#WhyIScience Q&A: A computational biologist studies how to better protect genetic data privacy

Hyunghoon Cho talks about his work using techniques from computer science to help improve biomedical data security.

Hyunghoon Cho is a Schmidt Fellow in the Data Sciences Platform who studies biomedical data privacy
Credit: Adrienne Mathiowetz Photography
Hyunghoon Cho is a Schmidt Fellow in the Data Sciences Platform who studies biomedical data privacy
As genetic sequencing gets cheaper, faster, and more available, the risk of genetic data leaks increases. DNA can reveal a lot about a person’s health, family history, and ethnicity and keeping that information private is a pressing challenge.
Hyunghoon Cho is a Schmidt Fellow in the Data Sciences Platform, where he and his group use machine learning, cryptography and other computational techniques to strengthen biomedical data privacy. They are focused on giving individuals control over their genetic privacy, while still allowing for the open sharing of biomedical information that drives scientific progress. 
Growing up in South Korea, Cho’s childhood was steeped in scientific curiosity. His father, a computer science professor, spurred his early interest in computer science and Cho fondly remembers coding games as a child. He became fascinated with biology at a math and science high school, and moved to California at 16 to study biology at Stanford University. Although he switched his major to computer science, Cho maintained his interest in solving biological and medical problems. His current work on genetic privacy stemmed from a collaboration with a friend at MIT, where Cho completed his PhD in electrical engineering and computer science. Cho began working at the Broad in 2019. 
We spoke with Cho in a #WhyIScience Q&A about the challenge of keeping genetic data private and his advice to young scientists who feel pulled by more than one discipline.
What projects are you working on at the Broad?
My group is trying to tackle a range of different problems in computational biology, but our main focus area is biomedical data privacy. We’re trying to develop computational techniques and theories that address the challenges people face when working with sensitive data.
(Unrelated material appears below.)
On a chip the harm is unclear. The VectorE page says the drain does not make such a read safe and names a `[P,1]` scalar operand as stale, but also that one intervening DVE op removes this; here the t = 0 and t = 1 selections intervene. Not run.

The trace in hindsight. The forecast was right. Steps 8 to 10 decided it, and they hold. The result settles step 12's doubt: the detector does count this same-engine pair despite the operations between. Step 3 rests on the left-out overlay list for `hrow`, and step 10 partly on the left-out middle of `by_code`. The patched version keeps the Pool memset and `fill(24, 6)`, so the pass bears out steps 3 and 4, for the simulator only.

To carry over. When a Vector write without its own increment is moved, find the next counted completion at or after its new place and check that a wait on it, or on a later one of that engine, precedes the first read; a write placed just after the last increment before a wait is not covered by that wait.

We’re aiming for solutions that protect people’s privacy but also aren’t so overly strict that they slow down scientific progress and limit data sharing. 
The interesting part of this is that we can tackle some of these problems by phrasing them as computational problems. There are a wide range of techniques from computer science, information theory, and related domains that have been designed in the past decades to address these problems. 
One of my current projects is to develop privacy-preserving algorithms for large-scale sensitive biomedical datasets that are used by multiple groups like institutions, since institutions aren’t able to share raw data due to existing privacy regulations. We also design new techniques to improve the scalability of existing methods to preserve privacy. We study unknown privacy risks in newly emerging services, data types, and public genetic analysis services. We also develop tools that provide data owners with more fine-grain control over privacy when sharing their data, such as hiding information about specific individuals or genotypes in the dataset and tracing the source of a potential data leakage. 
How did you start working in genetic privacy? 
It started out as a collaboration with my friend from college during my PhD. We entered and won one of the tracks at the iDASH secure genome analysis competition in 2016, where we combined my knowledge of computational biology with his knowledge of cryptography. Cryptography is a collection of theories and techniques for communicating and processing sensitive information. Most people think of cryptography as decoding messages and it's actually a lot more than that.
I’ve been interested in using computational tools to solve privacy challenges ever since. For me, this area is meaningful and rewarding because this topic is so socially important and intellectually complex, and not enough people with my background are working on it.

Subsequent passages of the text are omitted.